G.1.2 HELLO Multicast Datagrams

PEDRIVER periodically multicasts a HELLO datagram over each network adapter attached to the node. The HELLO datagram serves two purposes:

It informs other nodes of the existence of the sender so that they can form channels and virtual circuits.
It helps to keep communications open once they are established.

HELLO datagram congestion and loss of HELLO datagrams can prevent connections from forming or cause connections to be lost. Table G-1 describes conditions causing HELLO datagram congestion and how PEDRIVER helps avoid the problems. The result is a substantial decrease in the probability of HELLO datagram synchronization and thus a decrease in HELLO datagram congestion.

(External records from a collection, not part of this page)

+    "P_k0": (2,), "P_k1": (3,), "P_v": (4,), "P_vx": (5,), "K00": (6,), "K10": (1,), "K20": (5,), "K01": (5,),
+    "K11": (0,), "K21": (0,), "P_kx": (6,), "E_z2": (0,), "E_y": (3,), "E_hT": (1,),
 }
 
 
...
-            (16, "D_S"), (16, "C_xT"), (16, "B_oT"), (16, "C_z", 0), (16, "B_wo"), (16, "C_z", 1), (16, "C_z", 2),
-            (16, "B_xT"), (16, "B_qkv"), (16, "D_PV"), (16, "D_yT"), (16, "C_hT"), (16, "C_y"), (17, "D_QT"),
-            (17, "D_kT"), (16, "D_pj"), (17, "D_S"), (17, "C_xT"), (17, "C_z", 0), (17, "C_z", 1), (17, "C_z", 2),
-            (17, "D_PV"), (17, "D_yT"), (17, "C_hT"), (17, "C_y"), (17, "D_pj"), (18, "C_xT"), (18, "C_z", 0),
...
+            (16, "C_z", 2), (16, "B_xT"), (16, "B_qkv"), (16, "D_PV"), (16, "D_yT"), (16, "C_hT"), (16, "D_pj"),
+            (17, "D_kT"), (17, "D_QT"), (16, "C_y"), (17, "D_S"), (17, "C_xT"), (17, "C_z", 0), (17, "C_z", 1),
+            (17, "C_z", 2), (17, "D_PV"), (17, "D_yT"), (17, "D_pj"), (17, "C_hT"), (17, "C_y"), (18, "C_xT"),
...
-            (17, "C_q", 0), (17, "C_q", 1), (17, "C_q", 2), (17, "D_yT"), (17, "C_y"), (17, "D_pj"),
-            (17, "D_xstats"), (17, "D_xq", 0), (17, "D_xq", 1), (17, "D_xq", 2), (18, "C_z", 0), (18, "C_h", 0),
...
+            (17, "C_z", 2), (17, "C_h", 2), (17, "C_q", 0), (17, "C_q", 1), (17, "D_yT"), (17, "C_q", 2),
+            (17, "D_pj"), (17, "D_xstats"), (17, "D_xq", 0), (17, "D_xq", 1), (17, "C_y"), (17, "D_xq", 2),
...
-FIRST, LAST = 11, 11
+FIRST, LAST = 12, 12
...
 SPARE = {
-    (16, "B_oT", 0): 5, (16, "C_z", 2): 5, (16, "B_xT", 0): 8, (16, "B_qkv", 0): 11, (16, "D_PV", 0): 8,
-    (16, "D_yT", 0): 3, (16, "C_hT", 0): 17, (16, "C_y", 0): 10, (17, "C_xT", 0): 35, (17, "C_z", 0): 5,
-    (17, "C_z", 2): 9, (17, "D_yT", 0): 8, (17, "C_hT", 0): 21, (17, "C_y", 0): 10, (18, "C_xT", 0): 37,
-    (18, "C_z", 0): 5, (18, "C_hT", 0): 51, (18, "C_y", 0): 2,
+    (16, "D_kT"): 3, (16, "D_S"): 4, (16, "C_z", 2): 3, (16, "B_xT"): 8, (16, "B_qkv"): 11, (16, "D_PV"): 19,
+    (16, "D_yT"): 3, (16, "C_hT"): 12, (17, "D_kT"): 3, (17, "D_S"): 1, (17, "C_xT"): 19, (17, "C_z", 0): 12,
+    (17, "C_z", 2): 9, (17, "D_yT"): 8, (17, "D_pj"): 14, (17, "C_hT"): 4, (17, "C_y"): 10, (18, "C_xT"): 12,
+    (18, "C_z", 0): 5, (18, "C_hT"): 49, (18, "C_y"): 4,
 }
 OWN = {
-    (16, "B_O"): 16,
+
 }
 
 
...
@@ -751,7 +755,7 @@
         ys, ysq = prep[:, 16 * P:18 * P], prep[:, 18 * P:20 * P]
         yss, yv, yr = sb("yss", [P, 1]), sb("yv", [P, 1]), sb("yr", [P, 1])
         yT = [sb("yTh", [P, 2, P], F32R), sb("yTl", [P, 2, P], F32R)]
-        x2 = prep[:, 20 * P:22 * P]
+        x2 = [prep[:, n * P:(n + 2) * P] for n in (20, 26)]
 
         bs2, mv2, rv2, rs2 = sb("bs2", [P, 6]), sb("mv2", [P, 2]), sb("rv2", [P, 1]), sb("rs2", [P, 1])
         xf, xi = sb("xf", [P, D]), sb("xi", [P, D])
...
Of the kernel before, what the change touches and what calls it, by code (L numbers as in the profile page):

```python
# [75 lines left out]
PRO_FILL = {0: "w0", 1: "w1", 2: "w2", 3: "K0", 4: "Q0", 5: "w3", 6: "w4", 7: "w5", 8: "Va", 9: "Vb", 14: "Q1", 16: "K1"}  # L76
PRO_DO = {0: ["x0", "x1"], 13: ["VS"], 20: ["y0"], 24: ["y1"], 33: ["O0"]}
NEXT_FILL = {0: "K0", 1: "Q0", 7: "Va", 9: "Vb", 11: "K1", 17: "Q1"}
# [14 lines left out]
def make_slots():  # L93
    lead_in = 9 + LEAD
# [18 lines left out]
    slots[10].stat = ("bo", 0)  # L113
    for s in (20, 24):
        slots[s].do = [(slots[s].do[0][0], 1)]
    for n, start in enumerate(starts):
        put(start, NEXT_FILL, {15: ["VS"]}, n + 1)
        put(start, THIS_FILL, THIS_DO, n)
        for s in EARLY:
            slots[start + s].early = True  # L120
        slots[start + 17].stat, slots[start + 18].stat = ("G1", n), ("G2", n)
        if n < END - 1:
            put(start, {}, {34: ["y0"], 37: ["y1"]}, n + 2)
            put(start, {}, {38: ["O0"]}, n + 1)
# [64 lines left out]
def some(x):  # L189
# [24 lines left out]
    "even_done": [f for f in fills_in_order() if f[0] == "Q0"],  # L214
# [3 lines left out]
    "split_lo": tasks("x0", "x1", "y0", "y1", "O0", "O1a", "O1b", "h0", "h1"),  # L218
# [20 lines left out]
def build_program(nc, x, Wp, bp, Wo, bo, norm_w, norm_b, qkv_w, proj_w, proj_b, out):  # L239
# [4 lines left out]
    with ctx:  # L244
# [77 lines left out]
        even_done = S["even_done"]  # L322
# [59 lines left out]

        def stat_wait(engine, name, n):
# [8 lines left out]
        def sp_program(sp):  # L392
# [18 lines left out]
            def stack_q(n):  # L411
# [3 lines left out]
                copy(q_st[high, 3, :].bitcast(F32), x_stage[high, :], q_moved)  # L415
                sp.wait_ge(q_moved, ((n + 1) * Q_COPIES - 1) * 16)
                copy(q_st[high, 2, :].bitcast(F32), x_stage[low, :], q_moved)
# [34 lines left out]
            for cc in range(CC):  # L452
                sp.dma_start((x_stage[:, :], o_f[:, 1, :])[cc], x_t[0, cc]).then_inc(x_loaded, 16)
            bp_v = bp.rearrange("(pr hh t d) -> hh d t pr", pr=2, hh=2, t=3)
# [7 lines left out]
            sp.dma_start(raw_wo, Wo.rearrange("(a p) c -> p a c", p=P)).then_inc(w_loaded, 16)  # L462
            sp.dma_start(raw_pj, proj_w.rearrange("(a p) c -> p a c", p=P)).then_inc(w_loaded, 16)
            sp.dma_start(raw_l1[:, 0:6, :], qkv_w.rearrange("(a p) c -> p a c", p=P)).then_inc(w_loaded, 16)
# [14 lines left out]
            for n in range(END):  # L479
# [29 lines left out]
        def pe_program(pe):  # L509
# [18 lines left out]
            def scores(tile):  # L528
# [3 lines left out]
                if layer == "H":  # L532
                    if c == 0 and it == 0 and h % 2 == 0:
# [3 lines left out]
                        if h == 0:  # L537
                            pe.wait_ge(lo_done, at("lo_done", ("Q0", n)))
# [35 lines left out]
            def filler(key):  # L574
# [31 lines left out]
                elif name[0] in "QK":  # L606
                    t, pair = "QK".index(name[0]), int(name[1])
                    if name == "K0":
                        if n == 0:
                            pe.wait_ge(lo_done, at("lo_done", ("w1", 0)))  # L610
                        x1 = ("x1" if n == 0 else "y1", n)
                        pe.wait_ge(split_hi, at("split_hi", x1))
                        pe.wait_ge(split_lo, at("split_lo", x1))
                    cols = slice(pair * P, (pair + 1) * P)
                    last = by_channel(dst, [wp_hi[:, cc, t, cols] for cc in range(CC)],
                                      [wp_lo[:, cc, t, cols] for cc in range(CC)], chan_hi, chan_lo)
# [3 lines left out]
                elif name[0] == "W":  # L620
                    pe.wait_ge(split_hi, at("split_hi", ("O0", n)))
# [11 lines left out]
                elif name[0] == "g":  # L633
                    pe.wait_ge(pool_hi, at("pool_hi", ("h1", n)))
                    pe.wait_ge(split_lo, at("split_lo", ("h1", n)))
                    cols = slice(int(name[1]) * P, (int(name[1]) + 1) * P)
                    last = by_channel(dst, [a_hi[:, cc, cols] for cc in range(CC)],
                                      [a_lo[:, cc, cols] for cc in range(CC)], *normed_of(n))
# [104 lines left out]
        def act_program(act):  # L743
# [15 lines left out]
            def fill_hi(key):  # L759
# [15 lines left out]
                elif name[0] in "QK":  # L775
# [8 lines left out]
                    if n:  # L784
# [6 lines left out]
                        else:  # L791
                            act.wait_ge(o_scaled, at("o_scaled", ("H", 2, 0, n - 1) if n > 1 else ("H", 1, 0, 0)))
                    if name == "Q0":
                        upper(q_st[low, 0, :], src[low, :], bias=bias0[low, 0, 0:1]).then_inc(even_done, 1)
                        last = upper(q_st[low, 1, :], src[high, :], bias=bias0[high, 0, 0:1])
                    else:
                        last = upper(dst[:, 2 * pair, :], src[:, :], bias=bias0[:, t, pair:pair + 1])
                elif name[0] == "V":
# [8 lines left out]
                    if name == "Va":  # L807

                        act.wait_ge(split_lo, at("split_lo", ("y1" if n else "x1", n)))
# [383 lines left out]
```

**Table G-1 Conditions that Create HELLO Datagram Congestion**
Conditions that cause congestion	How PEDRIVER avoids congestion
If all nodes receiving a HELLO datagram from a new node responded immediately, the receiving network adapter on the new node could be overrun with HELLO datagrams and be forced to drop some, resulting in connections not being formed. This is especially likely in large clusters.	To avoid this problem on nodes running: On VMS Version 5.5--2 or earlier, nodes that receive HELLO datagrams delay for a random time interval of up to 1 second before responding. On OpenVMS VAX Version 6.0 or later, or OpenVMS AXP Version 1.5 or later, this random delay is a maximum of 2 seconds to support large OpenVMS Cluster systems.
If a large number of nodes in a network became synchronized and transmitted their HELLO datagrams at or near the same time, receiving nodes could drop some datagrams and time out channels.	On nodes running VMS Version 5.5--2 or earlier, PEDRIVER multicasts HELLO datagrams over each adapter every 3 seconds, making HELLO datagram congestion more likely. On nodes running OpenVMS VAX Version 6.0 or later, or OpenVMS AXP Version 1.5 or later, PEDRIVER prevents this form of HELLO datagram congestion by distributing its HELLO datagram multicasts randomly over time. A HELLO datagram is still multicast over each adapter approximately every 3 seconds but not over all adapters at once. Instead, if a node has multiple network adapters, PEDRIVER attempts to distribute its HELLO datagram multicasts so that it sends a HELLO datagram over some of its adapters during each second of the 3-second interval. In addition, rather than multicasting precisely every 3 seconds, PEDRIVER varies the time between HELLO datagram multicasts between approximately 1.6 to 3 seconds, changing the average from 3 seconds to approximately 2.3 seconds.

G.1.3 HELLO IP Unicast and IP Multicast Datagrams

PEDRIVER periodically transmits one IP multicast and one IP unicast for each of the IP multicast address. These unicast and multicast messages must be updated in the PE$IP_CONFIG.DAT file. The HELLO datagrams serves two purposes:

It informs other nodes of the existence of the sender so that they can form channels and virtual circuits.
It helps to keep communications open once they are established.

HELLO datagram congestion and loss of HELLO datagrams can prevent connections from forming or causing connections to be lost.